It has been a torrid year for investors in the world’s largest emerging markets (EMs), as all of the Brics bar India have become riskier this year.
China’s wobbles are well documented, although it still commands an A grade, lying 41st in ECR’s global rankings.
However, with Brazil in freefall, and Russia mired in a geopolitical gridlock and an economy on its knees, the question is whether S&P is about to make South Africa its third junk-status Brics borrower.
South Africa’s country-risk score stabilized in Q3 2015, but it still slipped down Euromoney’s global rankings, falling one place to 60th out of 186 countries surveyed.
Six places below Brazil in the survey, it seems illogical the sovereign should retain its investment grade given that S&P rates Brazil BB+.
Bloomberg argues CDS spreads warrant a downgrade, and comparing Euromoney’s various risk factors provides some clarity:
As the chart shows, the majority of South Africa’s economic and political risk scores are worse than Brazil’s, two are the same, and only on government stability is South Africa higher.
Three of the four structural indicators (not shown) are also worse.
South Africa like Brazil – indeed all of the Brics – is on a five-year downward trend in ECR’s survey; the falling scores signifying increased risk.
Investors are losing faith in EMs, but South Africa demonstrates it isn’t just the China factor or the anticipated tightening from the US Fed which are at fault.
Economic growth is under pressure from a variety of factors, not only low commodity prices but also strikes and electricity shortages.

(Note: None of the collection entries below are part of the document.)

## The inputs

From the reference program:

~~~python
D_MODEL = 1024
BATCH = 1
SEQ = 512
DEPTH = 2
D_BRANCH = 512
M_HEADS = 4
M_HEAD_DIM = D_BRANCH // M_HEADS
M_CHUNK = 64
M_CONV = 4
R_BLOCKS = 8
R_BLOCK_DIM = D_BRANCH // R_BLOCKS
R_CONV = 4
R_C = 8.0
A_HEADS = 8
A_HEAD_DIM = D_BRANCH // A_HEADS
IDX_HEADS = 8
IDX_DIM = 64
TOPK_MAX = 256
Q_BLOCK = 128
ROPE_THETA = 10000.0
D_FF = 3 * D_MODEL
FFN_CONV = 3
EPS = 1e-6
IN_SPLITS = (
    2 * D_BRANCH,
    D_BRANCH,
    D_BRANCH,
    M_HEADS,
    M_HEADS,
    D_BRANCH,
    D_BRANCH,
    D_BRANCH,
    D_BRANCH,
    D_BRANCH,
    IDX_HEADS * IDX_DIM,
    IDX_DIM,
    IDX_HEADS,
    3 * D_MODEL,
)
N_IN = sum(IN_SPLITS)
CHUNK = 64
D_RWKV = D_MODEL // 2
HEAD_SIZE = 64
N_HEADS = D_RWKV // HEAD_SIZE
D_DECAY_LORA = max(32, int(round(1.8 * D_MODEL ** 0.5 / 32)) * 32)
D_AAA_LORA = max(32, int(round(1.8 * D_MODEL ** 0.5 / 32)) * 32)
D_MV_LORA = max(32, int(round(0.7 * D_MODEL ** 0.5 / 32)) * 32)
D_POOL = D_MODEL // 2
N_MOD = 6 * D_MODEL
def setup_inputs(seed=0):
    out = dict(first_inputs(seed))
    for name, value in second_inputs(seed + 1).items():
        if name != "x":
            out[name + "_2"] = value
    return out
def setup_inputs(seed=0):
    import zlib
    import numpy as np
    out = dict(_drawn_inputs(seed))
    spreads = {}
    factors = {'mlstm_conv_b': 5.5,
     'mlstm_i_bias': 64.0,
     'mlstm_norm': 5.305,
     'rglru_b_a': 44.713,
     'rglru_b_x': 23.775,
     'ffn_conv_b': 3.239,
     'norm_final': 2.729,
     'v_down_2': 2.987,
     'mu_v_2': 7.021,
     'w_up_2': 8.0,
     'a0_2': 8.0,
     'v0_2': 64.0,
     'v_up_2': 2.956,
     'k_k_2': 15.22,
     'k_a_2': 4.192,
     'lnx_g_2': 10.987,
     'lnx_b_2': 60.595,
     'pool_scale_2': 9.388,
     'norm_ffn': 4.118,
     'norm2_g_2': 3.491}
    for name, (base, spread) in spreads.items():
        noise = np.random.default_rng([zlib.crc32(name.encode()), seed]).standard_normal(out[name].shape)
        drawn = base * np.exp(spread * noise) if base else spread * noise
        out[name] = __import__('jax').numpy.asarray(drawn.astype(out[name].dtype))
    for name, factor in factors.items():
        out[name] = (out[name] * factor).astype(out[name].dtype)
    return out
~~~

GDP will rise in real terms by 1.5% this year and next, the IMF predicts, and employment growth is non-existent. Some private experts are anticipating growth might be lower.
At 4% of GDP, the current-account deficit is still above comfortable levels, and is weighing on the rand with commodity prices under pressure.
Domestic political risk is a problem too.
The country has seen mass unrest from students demanding free education. Student fees are frozen next year, exacerbating the fiscal pressures heightened by weak revenue growth and higher-than-planned public spending, bumped up by strong growth in civil service wages.
“A noticeable trend is the higher frequency – and intensity – with which social and labour unrest is taking place,” says Colen Garrow, a South Africa-based economist at Meganomics, and one of ECR’s survey contributors.
Garrow notes the platinum mine strikes in 2014 were the longest on record in South Africa’s history, affecting not only the mining industry but also the retail sector, as the no-work-no-pay policy at mines meant less income for miners, their employees and the National Treasury through tax revenue.
Medium-term deficit projections, although showing a declining trend through to 2017/18, have been raised, and the education and healthcare financing required to meet expectations will only worsen the fiscal metrics.
“Reducing the budget deficit to below 3% of GDP will take longer, and government debt is expected to be close to 50% of GDP by 2019,” says ECR expert Isaac Matshego, an economist at Nedbank.
A rating downgrade is likely, he believes, albeit not imminently, and only if the fundamentals worsen.
Garrow broadly concurs, mentioning South Africa will have a tough time convincing the rating agencies the twin fiscal/current-account deficits are sustainable, especially, he says, “with the weak GDP projections which have been made over the following three years”.